И этот единственный, редкий час радости, которого с таким нетерпением ждет каждый, начальство умудрилось превратить в час скорби, слез и проклятий.

Выдачу писем производят взводные командиры.

И, конечно, они не преминули обратить ее в балаганное зрелище, в дикое издевательство над человеком.

Солдаты не могут получить от взводного письма по пять-шесть дней.

Взводный Бондарчук заставляет каждого пришедшего за письмом ходить на руках, плясать, петь. Когда находит пляску неудовлетворительной, велит приходить за письмом на другой день.

Взводный Хренов пришедшему за письмом приказывает:

– Расскажи, как с девкой первый раз согрешил.

Женатым предлагает рассказать о «первой» брачной ночи…

И когда рассказчик, стесняясь присутствующих, старается быть лаконичным, избегает сальностей, Хренов командует «кругом» и не отдает письма.

Взводный Черемичка любит, чтобы приходящие за письмами говорили громко, брали под козырек, не доходя десяти шагов, останавливаясь за пять шагов, опускали правую руку одновременно с пристукиванием каблуков – словом, к нему нужно подойти по всем правилам. Для молодого солдата это не так легко.

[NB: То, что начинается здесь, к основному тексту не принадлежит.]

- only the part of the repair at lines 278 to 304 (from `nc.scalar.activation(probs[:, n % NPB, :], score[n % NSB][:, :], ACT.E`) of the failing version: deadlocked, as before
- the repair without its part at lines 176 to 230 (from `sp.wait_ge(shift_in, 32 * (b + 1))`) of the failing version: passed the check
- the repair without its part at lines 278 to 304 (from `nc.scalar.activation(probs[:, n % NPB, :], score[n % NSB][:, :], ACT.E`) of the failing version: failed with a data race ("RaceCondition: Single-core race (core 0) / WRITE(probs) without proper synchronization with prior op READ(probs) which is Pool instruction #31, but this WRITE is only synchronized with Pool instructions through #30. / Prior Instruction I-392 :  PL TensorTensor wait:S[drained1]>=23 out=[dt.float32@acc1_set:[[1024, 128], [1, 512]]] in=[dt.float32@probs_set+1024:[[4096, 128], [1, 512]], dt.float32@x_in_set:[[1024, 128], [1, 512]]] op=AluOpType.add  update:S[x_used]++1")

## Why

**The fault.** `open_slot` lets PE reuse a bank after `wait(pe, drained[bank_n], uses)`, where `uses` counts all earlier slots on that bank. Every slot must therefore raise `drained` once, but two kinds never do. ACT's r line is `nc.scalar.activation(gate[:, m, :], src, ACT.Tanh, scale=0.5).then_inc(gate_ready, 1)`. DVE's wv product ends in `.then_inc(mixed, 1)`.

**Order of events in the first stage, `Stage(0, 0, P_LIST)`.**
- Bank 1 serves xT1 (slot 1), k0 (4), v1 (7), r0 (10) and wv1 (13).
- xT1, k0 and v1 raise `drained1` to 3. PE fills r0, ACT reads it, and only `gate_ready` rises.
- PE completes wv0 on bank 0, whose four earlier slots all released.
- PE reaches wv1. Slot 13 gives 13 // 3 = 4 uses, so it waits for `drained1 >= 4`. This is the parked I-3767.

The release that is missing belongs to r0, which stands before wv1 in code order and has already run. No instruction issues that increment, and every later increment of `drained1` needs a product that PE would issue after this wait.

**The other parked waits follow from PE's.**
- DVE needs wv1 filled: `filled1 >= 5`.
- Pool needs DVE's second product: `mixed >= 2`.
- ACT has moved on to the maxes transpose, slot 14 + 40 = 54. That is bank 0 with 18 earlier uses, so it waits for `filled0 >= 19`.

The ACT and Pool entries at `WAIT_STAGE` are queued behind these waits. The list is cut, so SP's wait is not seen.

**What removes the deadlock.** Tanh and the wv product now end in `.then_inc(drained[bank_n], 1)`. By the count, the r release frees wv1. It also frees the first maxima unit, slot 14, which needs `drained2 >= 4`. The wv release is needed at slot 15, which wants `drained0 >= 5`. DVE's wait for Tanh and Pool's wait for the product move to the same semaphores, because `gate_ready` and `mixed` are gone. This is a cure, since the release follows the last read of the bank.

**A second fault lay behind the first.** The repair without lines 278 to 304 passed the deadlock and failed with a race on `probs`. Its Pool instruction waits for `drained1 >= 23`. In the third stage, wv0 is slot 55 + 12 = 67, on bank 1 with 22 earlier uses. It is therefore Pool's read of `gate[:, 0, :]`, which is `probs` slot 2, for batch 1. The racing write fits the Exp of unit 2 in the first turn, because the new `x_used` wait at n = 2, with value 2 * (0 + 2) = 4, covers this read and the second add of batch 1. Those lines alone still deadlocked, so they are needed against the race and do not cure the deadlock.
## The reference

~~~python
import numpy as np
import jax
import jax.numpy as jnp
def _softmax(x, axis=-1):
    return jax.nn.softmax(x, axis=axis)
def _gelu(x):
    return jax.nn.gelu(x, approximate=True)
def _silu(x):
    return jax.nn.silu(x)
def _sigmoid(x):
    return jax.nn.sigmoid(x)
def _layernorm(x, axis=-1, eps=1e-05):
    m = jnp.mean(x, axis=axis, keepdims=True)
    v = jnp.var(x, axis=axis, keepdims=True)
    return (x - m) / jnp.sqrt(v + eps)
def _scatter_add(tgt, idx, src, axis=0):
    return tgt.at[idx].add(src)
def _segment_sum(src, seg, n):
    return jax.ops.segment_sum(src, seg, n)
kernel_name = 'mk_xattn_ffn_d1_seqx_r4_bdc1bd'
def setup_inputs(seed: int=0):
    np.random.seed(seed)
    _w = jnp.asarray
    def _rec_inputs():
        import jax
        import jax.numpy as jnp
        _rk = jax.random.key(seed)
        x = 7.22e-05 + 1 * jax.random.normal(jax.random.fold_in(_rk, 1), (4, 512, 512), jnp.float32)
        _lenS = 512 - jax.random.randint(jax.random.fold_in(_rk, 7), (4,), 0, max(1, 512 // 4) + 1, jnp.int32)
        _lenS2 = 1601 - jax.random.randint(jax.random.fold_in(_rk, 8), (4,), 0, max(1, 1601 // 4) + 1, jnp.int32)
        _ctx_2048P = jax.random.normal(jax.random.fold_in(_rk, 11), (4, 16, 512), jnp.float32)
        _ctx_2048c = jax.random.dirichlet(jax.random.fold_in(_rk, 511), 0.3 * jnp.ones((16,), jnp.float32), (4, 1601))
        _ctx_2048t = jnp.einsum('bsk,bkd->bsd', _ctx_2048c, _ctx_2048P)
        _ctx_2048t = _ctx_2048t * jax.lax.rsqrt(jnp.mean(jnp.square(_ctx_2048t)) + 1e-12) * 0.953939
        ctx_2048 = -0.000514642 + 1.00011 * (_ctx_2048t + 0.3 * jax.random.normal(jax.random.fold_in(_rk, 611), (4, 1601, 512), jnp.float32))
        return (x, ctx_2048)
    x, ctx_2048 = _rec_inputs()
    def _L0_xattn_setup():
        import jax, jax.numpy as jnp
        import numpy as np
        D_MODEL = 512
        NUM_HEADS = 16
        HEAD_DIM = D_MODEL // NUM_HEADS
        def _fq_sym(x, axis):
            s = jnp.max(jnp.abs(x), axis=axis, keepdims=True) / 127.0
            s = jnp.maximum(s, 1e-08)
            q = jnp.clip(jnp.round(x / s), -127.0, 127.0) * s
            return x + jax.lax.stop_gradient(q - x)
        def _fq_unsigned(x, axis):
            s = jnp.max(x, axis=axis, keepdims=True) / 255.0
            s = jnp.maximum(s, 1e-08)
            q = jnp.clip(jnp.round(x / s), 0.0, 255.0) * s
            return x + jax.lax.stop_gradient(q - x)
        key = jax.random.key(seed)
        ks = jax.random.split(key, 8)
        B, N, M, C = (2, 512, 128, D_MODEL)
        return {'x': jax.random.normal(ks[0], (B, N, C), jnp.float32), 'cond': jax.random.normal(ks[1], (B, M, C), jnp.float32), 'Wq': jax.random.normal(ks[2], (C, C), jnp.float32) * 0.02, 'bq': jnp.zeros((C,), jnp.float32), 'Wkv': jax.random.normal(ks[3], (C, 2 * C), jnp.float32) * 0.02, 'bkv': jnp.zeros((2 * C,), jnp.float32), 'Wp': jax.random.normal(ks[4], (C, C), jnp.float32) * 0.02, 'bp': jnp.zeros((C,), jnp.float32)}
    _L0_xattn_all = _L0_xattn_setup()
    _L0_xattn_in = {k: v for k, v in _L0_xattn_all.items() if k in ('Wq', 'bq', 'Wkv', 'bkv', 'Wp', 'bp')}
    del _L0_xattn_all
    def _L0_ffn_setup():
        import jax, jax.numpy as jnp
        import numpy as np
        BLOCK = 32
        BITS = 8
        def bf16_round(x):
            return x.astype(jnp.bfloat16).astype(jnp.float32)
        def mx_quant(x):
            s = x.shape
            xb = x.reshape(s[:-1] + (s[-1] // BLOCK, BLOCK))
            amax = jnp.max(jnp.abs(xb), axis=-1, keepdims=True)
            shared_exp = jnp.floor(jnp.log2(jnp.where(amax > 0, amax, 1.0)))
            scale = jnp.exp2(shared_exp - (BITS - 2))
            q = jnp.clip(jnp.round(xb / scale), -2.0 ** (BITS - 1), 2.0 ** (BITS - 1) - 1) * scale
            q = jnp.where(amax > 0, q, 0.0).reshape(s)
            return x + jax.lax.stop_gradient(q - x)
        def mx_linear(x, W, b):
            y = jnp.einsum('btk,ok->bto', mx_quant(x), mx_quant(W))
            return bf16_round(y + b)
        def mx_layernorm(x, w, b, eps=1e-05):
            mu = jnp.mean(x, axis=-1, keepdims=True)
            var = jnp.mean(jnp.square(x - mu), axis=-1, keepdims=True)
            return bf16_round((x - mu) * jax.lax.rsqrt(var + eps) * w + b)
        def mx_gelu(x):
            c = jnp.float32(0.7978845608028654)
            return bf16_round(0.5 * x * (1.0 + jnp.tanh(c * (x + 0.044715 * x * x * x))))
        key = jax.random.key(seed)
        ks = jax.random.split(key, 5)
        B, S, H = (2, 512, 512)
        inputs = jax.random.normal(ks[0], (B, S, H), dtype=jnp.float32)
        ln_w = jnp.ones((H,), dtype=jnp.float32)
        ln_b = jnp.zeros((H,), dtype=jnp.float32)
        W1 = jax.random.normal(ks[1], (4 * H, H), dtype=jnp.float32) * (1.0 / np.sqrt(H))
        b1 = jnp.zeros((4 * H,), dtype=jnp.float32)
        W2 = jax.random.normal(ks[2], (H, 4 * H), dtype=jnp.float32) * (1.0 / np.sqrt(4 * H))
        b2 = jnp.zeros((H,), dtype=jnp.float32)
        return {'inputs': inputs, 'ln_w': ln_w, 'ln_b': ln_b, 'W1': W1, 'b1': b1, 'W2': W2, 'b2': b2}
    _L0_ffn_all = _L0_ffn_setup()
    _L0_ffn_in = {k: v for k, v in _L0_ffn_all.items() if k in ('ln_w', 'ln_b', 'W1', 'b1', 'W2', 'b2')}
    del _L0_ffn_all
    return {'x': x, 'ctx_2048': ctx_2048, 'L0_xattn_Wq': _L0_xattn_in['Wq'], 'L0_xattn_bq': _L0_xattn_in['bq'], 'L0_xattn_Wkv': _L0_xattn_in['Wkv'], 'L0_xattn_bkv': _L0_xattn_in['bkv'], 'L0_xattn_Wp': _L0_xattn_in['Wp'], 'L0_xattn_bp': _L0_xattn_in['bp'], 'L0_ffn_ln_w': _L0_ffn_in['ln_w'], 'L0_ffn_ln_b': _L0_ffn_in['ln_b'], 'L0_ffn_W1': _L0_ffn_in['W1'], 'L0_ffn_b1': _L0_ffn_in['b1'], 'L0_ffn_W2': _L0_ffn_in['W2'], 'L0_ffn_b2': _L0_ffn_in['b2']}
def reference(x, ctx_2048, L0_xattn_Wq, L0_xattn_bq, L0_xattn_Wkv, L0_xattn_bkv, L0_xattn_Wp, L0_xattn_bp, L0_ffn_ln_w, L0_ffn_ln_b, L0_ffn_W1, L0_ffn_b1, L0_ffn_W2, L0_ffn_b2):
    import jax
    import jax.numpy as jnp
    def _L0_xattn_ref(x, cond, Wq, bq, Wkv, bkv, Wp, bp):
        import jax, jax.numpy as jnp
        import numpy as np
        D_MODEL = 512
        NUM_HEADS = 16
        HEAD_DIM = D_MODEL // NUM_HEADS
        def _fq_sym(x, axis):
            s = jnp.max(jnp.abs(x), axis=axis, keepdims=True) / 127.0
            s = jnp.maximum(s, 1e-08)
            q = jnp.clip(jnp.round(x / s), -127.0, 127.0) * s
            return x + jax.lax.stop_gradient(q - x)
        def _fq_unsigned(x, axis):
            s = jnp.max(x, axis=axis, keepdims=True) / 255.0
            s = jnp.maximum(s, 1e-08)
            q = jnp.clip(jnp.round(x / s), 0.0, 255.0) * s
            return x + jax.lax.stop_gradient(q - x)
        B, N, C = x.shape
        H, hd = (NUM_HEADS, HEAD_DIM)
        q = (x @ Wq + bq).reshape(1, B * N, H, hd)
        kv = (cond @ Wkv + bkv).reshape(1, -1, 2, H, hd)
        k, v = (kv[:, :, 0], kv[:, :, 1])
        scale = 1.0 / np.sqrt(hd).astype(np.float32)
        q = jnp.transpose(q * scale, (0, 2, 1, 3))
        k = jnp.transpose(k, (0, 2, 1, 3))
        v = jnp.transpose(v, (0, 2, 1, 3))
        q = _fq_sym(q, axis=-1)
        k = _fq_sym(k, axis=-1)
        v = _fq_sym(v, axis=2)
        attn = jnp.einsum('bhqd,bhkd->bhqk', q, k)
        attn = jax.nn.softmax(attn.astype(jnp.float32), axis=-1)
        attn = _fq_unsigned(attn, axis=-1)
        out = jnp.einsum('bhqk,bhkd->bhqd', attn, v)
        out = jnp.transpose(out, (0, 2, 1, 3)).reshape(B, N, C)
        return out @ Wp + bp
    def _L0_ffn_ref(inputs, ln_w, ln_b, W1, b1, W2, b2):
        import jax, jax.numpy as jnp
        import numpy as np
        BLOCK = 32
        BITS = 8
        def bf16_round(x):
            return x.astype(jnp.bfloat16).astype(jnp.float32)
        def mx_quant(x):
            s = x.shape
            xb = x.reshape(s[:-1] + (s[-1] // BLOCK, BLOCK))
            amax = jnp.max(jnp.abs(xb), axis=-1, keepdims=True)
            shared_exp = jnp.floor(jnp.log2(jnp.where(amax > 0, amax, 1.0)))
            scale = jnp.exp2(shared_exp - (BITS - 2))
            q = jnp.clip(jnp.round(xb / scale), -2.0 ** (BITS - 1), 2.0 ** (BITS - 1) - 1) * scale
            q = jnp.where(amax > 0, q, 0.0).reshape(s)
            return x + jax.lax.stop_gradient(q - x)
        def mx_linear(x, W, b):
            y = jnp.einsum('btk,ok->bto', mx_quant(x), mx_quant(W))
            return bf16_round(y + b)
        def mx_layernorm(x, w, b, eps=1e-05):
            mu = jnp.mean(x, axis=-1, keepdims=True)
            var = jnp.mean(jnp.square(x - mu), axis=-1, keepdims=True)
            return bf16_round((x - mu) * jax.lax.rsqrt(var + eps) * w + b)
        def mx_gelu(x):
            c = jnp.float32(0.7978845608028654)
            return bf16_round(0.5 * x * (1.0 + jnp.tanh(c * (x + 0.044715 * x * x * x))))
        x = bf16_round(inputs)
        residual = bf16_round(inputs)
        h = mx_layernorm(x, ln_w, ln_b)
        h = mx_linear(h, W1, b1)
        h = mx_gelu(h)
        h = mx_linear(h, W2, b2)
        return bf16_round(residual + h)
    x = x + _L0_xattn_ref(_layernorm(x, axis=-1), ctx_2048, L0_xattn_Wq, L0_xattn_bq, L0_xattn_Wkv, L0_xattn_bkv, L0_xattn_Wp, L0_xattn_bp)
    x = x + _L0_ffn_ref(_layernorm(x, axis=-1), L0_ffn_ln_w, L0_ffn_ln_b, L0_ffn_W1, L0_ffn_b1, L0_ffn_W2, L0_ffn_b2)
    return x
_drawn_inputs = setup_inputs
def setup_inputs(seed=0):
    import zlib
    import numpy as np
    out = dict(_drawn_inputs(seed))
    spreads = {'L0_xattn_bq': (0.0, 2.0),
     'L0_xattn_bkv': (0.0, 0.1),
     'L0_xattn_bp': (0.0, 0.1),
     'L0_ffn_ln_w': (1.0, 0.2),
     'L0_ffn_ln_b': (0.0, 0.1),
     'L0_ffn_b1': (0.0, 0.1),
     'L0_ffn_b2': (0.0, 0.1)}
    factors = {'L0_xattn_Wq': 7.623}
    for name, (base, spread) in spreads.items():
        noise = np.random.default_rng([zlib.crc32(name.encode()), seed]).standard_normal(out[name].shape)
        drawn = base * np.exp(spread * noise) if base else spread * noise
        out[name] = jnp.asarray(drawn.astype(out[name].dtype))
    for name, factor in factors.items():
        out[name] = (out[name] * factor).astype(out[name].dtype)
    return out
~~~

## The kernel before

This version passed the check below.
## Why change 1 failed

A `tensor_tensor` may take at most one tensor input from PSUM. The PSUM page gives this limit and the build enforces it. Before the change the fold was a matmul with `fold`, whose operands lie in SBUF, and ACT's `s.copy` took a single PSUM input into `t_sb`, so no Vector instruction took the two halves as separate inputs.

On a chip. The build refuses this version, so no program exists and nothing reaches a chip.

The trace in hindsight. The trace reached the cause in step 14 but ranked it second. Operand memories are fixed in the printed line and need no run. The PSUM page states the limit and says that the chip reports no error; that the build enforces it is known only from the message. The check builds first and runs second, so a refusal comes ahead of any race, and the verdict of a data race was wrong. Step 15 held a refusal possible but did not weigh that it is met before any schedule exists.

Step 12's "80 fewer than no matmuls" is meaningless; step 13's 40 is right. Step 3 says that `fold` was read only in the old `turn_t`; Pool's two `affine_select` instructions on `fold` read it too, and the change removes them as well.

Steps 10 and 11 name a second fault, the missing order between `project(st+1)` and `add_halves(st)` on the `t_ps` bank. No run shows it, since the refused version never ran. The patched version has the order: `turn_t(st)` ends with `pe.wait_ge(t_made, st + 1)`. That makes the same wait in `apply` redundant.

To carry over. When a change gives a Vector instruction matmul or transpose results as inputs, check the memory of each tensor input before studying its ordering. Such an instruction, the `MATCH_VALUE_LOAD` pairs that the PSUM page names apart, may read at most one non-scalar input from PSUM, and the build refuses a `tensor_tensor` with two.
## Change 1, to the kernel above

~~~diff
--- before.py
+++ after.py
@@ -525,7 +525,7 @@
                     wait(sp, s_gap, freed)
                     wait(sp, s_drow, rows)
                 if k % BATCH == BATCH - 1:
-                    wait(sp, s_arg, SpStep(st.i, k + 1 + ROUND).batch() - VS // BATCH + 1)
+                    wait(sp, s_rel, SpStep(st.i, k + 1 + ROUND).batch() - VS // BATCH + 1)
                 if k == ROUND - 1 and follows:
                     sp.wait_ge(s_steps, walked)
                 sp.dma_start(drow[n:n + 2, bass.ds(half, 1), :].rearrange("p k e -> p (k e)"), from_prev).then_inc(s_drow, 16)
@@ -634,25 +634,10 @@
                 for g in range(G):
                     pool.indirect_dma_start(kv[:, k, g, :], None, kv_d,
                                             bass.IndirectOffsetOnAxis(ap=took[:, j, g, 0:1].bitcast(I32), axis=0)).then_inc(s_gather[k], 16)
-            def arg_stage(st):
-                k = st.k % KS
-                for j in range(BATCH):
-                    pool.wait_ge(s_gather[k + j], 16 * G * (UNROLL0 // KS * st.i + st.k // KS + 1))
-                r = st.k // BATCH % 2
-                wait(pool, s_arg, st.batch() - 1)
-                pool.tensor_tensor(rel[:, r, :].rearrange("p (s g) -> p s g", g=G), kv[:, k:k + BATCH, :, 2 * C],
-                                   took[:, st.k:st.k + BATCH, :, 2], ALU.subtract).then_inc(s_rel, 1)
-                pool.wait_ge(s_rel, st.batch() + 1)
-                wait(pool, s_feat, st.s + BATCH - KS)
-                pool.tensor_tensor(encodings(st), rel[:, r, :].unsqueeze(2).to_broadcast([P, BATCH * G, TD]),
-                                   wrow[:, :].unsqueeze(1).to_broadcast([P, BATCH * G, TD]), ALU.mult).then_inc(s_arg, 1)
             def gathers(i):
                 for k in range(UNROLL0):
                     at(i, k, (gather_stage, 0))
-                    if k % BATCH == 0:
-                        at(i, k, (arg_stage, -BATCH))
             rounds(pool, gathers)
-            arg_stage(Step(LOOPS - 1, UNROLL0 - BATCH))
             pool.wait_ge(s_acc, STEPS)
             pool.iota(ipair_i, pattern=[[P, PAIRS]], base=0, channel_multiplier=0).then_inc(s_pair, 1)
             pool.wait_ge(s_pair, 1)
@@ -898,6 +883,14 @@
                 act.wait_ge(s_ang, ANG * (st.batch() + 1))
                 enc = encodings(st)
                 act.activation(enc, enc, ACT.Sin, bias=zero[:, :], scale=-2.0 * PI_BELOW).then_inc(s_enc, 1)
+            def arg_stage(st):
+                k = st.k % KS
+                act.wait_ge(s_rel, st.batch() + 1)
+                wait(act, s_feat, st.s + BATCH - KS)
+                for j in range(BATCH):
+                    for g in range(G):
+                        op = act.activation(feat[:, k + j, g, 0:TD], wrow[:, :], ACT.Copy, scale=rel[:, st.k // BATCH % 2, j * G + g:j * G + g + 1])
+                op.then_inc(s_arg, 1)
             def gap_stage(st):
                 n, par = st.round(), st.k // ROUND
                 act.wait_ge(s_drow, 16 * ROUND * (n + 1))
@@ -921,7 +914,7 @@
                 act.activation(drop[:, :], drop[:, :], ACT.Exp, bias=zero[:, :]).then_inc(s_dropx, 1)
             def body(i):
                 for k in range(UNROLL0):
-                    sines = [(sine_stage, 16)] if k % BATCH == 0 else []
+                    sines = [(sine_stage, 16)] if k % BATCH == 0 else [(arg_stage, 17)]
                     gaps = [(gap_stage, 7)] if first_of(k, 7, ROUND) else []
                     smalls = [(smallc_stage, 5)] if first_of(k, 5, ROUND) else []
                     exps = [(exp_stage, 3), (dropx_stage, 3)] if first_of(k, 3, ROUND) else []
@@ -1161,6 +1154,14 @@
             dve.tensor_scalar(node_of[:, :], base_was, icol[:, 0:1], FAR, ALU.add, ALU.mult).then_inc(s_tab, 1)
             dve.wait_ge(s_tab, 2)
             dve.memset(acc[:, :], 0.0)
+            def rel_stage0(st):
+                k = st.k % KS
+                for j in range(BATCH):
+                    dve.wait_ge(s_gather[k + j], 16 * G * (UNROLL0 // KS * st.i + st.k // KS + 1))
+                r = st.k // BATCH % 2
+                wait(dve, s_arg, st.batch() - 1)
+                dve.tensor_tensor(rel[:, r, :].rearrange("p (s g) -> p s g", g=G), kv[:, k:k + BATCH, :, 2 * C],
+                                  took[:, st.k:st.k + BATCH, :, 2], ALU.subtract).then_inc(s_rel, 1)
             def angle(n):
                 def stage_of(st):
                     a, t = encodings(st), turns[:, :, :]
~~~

Подошедших не по правилам Черемичка немилосердно заворачивает назад. Некоторые подходят за письмами по двадцать раз и все-таки получить не могут.

Каждый день перед поверкой во взводе Черемичкина отчаянные мольбы:

– Господин взводный, разрешите молодому солдату Тимохину получить письмо?!

– Кругом! Как подходишь, баба рязанская?!

– Господин взводный, разрешите молодому солдату Тимохину получить письмо?!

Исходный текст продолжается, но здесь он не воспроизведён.